Are we not to concern ourselves with the woman who, ever more drawn to cast member Brent Spiner, started calling herself a "Spiner-femme" and moved into the actor's neighborhood? There, on lonely evenings, she could gaze through the moonlight in the direction of his house. At the screening I attended, which was sprinkled with the faithful, the audience laughed heartily at this revelation. However . . .
By now, most Americans are also familiar with super-Trekkie Barbara Adams. She's the diminutive printing-plant worker from Little Rock, Arkansas, who, while serving on a jury related to the Whitewater case, insisted on wearing her Star Trek uniform in the courtroom. Fine. It's a free country. And Adams is not the first person whose hobby has turned into an obsession. But when Adams starts talking, quite seriously, about "my officers" and insists that co-workers address her as "Commander," you begin to wonder where fun ends and pathology begins.

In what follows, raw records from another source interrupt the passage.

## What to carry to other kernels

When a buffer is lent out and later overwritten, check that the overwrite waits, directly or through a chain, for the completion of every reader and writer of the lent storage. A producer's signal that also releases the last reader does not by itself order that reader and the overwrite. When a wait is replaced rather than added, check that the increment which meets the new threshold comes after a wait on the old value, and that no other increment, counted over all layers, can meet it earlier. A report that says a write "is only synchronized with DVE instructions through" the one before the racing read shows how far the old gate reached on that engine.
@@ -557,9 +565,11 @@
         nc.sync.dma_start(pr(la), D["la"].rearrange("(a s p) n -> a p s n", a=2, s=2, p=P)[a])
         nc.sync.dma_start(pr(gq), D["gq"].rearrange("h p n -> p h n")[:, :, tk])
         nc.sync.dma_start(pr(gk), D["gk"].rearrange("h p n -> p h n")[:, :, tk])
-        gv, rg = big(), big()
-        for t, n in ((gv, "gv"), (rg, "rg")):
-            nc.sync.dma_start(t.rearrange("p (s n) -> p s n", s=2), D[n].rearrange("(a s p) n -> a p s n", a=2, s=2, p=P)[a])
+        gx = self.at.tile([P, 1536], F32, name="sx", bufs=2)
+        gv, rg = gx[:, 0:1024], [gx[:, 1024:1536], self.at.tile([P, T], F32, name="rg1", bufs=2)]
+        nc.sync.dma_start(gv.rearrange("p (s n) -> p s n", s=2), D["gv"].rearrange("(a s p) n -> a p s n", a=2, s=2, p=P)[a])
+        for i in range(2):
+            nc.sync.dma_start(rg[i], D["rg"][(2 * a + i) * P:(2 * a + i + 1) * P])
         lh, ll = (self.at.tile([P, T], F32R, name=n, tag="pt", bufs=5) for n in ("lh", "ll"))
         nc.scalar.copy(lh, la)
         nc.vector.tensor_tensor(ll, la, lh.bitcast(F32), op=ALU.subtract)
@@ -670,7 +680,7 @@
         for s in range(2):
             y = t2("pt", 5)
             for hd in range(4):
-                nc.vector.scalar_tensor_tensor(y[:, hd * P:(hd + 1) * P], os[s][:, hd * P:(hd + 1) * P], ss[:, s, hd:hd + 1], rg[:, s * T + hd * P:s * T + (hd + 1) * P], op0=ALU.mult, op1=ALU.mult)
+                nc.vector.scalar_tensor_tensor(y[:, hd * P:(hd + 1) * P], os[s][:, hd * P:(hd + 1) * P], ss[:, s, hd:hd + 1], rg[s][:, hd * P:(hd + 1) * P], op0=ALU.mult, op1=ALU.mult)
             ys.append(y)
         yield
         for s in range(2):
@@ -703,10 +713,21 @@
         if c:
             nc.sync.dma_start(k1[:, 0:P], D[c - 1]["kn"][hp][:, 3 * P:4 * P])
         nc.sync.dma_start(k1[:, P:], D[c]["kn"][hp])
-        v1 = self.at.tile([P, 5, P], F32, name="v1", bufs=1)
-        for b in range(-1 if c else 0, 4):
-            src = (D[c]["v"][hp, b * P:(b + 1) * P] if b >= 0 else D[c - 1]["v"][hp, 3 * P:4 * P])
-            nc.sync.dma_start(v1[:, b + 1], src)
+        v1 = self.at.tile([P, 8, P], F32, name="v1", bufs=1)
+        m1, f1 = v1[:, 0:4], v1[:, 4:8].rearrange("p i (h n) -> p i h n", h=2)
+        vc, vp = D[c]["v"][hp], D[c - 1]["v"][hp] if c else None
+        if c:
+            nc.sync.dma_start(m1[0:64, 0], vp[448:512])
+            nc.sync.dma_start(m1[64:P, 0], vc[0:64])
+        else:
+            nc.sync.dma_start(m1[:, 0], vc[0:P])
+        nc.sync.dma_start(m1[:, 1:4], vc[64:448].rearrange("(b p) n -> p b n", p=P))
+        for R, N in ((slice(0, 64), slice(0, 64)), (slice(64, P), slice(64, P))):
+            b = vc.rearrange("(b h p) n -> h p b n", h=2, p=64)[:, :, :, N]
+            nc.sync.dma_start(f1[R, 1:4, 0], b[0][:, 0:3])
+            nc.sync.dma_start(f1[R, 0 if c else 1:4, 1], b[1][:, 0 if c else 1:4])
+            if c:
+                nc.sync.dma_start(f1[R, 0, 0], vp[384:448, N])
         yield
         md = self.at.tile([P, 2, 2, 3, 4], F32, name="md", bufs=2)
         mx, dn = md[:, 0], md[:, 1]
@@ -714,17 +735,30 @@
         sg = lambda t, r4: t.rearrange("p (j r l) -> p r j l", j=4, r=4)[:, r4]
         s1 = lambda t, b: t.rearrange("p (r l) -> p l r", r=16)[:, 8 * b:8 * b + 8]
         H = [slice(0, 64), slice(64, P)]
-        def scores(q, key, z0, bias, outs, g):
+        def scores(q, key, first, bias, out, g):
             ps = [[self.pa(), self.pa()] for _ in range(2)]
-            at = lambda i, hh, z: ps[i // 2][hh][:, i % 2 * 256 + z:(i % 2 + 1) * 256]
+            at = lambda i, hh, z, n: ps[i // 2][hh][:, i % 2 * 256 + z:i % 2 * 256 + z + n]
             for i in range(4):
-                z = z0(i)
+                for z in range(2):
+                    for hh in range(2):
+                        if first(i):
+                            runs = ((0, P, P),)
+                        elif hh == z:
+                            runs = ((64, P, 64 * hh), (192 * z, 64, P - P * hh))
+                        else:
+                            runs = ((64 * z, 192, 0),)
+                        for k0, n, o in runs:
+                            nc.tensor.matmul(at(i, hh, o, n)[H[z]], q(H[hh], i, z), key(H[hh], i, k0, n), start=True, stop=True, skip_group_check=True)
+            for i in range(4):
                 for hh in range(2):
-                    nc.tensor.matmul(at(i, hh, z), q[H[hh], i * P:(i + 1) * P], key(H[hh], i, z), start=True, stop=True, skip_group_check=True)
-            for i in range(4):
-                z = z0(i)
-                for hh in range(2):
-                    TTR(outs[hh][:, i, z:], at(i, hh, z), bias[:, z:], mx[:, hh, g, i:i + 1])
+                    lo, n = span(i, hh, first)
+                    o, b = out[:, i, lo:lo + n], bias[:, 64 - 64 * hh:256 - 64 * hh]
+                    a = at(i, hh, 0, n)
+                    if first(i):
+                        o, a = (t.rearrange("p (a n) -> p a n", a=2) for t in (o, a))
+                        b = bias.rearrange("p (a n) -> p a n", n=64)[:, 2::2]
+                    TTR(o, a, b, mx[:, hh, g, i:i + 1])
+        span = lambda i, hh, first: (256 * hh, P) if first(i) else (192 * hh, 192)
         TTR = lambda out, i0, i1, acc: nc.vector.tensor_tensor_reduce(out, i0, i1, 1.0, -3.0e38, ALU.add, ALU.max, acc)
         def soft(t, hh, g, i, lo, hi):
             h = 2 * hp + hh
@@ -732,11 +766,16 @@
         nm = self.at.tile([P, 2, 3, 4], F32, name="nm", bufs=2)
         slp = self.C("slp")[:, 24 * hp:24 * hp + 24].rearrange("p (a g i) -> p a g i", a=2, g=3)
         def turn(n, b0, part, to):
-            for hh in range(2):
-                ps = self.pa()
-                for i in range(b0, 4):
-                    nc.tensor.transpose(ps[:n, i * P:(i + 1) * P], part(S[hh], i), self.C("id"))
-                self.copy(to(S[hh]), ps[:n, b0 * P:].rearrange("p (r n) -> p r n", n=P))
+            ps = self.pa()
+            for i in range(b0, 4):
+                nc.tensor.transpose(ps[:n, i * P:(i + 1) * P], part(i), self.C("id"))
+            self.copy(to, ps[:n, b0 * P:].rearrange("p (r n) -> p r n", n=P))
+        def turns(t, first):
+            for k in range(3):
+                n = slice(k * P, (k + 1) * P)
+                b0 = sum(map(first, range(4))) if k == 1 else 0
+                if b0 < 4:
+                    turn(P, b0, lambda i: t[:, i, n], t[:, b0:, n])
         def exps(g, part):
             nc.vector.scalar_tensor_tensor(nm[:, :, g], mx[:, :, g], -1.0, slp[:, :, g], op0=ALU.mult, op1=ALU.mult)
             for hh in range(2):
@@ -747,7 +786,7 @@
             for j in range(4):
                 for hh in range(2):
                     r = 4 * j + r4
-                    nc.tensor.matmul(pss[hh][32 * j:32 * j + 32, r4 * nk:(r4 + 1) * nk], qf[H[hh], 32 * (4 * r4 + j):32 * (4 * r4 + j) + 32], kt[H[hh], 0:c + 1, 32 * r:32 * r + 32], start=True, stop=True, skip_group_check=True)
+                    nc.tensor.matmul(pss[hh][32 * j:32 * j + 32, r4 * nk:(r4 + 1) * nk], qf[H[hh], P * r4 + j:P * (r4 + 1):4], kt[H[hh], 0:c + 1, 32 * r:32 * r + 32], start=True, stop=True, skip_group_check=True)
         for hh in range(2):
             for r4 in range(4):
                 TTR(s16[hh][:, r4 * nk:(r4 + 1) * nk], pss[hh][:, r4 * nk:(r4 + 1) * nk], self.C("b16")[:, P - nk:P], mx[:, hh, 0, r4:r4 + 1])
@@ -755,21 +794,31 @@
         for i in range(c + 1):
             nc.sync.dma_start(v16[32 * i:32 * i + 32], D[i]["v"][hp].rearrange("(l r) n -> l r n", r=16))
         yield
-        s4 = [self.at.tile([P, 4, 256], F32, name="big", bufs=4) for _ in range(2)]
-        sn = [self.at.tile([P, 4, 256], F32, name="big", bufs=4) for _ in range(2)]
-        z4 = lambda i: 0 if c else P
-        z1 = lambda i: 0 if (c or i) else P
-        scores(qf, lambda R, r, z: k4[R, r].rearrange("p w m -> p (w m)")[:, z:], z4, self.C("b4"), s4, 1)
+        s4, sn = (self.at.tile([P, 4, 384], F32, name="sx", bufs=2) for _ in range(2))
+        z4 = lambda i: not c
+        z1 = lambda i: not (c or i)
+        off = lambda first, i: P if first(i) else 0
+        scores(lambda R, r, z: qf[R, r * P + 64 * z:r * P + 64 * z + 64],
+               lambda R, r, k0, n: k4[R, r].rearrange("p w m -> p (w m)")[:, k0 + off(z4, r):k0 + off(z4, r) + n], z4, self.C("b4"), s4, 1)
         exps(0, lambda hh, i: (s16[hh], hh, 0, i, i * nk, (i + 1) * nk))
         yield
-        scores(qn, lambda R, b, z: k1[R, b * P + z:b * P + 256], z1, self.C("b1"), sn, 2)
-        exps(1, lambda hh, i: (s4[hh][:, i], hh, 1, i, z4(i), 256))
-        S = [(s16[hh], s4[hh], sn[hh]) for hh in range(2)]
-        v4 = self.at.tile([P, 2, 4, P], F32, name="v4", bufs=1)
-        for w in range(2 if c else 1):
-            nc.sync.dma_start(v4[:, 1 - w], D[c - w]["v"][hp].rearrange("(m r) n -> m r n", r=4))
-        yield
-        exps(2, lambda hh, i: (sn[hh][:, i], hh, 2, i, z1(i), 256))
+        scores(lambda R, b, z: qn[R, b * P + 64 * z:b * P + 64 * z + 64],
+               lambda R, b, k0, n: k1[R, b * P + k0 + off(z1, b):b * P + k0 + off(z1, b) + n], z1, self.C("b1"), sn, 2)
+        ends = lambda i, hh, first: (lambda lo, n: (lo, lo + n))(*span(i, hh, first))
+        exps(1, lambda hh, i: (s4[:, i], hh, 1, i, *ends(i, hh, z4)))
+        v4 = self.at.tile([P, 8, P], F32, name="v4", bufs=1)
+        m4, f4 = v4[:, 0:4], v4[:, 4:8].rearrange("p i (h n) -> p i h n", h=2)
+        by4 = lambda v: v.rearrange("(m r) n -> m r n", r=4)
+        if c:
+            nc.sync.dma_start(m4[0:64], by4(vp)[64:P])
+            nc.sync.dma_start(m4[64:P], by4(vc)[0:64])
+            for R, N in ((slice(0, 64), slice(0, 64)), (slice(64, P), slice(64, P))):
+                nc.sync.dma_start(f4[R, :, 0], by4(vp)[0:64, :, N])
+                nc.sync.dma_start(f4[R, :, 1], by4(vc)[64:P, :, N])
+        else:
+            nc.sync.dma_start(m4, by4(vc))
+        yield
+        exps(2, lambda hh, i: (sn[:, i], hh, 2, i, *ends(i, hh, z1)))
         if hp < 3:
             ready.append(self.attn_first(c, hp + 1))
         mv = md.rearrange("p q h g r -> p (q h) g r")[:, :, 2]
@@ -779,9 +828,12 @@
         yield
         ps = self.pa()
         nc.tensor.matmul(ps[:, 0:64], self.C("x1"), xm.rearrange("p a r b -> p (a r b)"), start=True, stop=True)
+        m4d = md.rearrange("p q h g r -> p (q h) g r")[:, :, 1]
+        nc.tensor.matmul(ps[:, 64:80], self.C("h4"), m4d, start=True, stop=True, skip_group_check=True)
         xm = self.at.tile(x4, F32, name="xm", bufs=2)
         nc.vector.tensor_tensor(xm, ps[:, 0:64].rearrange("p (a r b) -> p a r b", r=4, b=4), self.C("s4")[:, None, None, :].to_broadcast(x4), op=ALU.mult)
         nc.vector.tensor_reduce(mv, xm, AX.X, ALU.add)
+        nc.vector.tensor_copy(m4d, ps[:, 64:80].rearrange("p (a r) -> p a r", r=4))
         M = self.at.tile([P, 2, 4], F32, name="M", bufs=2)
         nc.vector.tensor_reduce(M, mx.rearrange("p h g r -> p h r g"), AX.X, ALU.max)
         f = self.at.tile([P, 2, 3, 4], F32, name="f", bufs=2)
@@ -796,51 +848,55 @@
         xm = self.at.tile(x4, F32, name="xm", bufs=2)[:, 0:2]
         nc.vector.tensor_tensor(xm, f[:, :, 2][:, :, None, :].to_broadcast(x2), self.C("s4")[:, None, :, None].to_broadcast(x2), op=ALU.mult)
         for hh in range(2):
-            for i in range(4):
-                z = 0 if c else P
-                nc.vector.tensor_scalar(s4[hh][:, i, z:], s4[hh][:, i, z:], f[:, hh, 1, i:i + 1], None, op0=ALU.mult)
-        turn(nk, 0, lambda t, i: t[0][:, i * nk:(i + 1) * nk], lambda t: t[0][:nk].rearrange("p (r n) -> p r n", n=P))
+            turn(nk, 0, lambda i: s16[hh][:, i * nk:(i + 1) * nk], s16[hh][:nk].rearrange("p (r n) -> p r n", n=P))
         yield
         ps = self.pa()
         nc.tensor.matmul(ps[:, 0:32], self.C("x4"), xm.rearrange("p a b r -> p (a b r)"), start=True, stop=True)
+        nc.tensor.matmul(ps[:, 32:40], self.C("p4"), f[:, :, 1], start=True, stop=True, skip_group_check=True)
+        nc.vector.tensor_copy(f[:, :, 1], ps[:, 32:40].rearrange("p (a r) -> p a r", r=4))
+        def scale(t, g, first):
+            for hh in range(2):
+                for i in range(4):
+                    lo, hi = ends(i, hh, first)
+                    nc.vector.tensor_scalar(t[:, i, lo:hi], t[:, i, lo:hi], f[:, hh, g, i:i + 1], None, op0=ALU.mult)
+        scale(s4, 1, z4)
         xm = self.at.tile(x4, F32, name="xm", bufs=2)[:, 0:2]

That's a tough one, and so is this. If our institutions have crumbled, our religions have failed us, and our real lives are empty--inescapable subtexts of the Star Trek phenomenon (or the X-Files phenomenon) at its most extreme--what pop iconography will next emerge to take up the slack on the boob tube? Television is, after all, still the most powerful mass medium ever created. Or what manner of belief will be anonymously hatched via the Internet, whose several potentials have been recently reassessed in light of the Columbine High School massacre?
Will the next pop mythology feel this good? Or will it entail something else? Once you get past the impressive Vulcan makeup jobs on display in Trekkies, past the cute housecats dressed like "Bones" and the amazement expressed by stars Leonard Nimoy and William Shatner, questions like those come bubbling up to the surface, molten and dangerous.